Son dönemde, Adalet ve Kalkınma Partisi'nin 13 yıllık iktidarı
boyunca kültür endüstrisinde başarılı olamadığı, bu
nedenle "gerçek iktidarı" alamadığı tartışılıyor.
Kimilerine göre eksiklik hükümete yakın medyanın "ilgi
çekici" olamamasından kaynaklanıyor. Başka bir görüşe göre de
mevzu, "tembellikten" tutun da aşırı angaje olmaya kadar
geniş bir nedenler kümesinde tartışılmalı.
Kültür endüstrisine hakimiyet sorunu Marksist terminolojiye göre
bir mülkiyet konusudur. İletişim araçlarına sahip olan içeriğin de
hakimidir. Bu yüzden Marksist iletişim araçlarını fetişleştiren ve
özerkleştiren media (media or tools) kavramı yerine, Marksist
yaklaşım means of communication kavramını kullanıyor. Bu kavram
yalnızca iletişim araçlarını değil, aynı zamanda iletişimi
üretmede, dağıtma ve tüketmedeki araç ve gereçleri, örgütlü yapı ve
ilişki biçimlerini, özlüce iletişimin yapılış yolunu içeriyor.

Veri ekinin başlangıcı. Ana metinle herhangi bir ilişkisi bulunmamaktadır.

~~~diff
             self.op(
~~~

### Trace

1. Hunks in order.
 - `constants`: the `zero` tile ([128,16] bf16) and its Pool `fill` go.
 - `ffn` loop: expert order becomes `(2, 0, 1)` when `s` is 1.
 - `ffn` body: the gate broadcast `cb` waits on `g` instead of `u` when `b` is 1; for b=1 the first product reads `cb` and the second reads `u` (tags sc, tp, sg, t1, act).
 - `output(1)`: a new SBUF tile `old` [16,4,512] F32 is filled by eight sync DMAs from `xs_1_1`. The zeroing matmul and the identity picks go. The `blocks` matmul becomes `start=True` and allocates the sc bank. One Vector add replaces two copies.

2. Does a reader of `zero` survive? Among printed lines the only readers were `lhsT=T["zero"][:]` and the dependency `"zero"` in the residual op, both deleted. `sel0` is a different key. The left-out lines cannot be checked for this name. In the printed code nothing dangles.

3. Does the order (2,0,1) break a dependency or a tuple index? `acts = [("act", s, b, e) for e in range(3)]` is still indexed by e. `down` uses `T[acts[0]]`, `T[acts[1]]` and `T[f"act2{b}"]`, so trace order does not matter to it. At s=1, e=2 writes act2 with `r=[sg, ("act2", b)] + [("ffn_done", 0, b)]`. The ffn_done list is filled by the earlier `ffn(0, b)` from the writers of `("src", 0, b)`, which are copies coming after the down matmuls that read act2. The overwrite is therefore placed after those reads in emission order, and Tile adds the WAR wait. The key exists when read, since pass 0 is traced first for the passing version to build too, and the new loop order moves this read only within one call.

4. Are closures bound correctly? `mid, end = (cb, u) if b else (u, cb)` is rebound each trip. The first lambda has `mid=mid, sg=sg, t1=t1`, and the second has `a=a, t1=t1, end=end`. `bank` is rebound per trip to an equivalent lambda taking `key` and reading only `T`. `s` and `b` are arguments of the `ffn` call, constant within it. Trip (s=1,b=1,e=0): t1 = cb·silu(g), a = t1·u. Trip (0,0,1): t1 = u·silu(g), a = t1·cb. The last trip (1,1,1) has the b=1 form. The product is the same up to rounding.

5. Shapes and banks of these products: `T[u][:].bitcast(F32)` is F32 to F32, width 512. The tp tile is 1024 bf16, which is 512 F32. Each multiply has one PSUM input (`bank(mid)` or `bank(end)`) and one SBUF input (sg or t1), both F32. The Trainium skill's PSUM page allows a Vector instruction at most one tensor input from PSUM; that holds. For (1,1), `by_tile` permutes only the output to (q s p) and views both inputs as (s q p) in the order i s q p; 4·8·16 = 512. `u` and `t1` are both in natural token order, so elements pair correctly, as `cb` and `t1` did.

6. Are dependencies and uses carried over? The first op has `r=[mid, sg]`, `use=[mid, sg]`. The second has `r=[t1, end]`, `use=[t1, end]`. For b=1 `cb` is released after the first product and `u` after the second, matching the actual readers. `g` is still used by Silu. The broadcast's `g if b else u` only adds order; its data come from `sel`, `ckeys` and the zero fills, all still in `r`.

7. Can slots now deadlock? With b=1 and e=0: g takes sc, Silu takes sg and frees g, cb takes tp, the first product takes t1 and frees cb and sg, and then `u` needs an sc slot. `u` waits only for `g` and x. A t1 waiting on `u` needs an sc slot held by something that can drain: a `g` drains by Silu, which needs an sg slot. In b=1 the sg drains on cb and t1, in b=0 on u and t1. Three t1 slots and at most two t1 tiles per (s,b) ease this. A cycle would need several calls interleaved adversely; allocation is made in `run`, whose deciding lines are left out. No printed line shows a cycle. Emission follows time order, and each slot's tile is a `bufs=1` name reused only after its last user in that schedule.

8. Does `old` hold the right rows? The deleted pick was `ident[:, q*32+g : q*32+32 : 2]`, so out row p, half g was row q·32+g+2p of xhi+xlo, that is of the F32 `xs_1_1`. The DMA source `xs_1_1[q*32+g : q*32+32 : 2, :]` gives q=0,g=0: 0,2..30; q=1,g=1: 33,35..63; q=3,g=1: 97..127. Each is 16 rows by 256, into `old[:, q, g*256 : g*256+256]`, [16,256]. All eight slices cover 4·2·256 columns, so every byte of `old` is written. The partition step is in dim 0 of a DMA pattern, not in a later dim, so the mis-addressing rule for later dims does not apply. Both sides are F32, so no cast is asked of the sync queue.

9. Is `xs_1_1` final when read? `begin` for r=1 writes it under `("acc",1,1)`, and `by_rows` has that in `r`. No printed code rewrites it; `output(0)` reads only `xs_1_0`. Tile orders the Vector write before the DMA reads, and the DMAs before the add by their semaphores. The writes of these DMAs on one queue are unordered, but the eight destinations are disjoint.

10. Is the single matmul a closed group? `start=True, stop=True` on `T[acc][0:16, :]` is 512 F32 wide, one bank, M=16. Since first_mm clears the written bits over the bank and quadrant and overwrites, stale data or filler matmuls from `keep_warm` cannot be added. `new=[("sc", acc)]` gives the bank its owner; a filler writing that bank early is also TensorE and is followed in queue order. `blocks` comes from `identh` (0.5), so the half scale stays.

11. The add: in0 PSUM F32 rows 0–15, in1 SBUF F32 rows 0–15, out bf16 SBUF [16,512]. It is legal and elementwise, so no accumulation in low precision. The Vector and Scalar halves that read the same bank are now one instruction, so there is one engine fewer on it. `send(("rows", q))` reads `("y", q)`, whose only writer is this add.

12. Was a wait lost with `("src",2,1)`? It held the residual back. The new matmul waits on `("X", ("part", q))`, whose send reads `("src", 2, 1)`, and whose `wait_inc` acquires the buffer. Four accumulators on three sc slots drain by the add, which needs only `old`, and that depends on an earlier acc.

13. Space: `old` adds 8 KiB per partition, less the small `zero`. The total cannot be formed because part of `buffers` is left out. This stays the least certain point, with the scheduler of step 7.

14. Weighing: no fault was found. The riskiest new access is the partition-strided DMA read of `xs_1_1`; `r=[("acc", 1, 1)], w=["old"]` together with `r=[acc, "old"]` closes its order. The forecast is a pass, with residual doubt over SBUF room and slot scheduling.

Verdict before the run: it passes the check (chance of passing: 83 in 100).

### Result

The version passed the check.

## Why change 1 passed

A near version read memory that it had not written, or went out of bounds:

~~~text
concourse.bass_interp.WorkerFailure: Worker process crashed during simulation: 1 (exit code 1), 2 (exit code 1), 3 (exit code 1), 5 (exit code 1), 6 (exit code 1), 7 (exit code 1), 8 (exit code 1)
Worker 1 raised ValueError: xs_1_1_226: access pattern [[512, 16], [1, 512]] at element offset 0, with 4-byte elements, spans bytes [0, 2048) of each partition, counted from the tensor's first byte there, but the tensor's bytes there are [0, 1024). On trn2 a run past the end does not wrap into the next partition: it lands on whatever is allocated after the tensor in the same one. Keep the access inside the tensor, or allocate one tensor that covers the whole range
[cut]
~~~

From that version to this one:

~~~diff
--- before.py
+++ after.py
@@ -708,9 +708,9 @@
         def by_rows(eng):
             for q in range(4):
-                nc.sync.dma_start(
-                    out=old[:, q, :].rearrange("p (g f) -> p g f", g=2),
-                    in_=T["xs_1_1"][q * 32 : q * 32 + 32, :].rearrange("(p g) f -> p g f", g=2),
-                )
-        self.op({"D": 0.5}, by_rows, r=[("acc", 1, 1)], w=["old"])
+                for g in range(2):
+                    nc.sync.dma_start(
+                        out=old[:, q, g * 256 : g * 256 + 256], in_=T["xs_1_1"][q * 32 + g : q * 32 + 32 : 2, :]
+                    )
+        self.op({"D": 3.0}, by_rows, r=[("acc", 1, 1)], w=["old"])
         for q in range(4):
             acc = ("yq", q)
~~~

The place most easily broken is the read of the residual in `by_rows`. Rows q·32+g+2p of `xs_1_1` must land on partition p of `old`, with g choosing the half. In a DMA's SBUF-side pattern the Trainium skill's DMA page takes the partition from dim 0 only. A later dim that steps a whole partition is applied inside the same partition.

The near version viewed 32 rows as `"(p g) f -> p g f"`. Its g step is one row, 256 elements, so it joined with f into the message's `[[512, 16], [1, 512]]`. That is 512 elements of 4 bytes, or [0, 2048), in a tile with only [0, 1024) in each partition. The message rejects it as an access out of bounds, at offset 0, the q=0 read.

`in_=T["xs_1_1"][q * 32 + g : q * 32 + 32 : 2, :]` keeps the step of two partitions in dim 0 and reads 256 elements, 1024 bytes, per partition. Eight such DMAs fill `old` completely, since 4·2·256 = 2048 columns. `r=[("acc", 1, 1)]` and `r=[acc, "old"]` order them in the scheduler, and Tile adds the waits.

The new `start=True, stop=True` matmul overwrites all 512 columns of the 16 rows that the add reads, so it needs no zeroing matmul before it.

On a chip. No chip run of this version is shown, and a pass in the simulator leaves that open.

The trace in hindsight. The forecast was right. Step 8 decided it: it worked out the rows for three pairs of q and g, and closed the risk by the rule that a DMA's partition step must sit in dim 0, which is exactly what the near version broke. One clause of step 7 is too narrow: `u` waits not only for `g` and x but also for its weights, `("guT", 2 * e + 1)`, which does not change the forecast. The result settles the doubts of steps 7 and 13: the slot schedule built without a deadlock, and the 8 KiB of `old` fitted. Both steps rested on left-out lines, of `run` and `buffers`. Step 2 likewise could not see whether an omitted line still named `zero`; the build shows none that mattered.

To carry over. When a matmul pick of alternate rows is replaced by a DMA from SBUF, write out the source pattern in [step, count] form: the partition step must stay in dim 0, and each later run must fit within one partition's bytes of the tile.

Ak Parti iktidarı süresince medyadaki eşitsiz mülkiyet sorununu bir
nebze de olsa aştı. Kendi dünya görüşüne yakın bir medyayı kısmen
oluşturdu. Ama yine de medyada temsil noktasında sandığa yansıyan
iradenin yanına bile yaklaşılamadı.
Bu noktada, ülkedeki kültürel hayatı başından beri resmi
ideolojinin kayırmasıyla elinde tutan beyazların bu
alandaki "deneyimi" görmezden gelmemek lazım.
Ekonominin ve kent hayatının merkezinde olanlar, bu uzun süre
içerisinde bir yandan kurumsallaştılar bir yandan
da "dillerini" tartışmasız şekilde hakim kıldılar. Tabii
ki aynı zamanda kültür endüstrisi alanında üretimin niteliğini
doğrudan etkileyen sermaye birikimini de gerçekleştirdiler.
Dolayısıyla medyada temsil edilmeyen kesimlerin son dönemdeki
hareketliliğini tartışırken bu eşitsiz koşulları göz önünde
bulundurmak lazım.
Ama tüm bunların ötesinde "söylemin" yaygınlaşmasına ve
meşruiyetine muazzam katkısı olan popüler kültüre karşı tutum
konusunu da atlamak olmaz. Ve aslında zor olan, köklü varoluşsal
çatışmaların yaşanacağı bu bariyerin aşılmasını göze almaktır.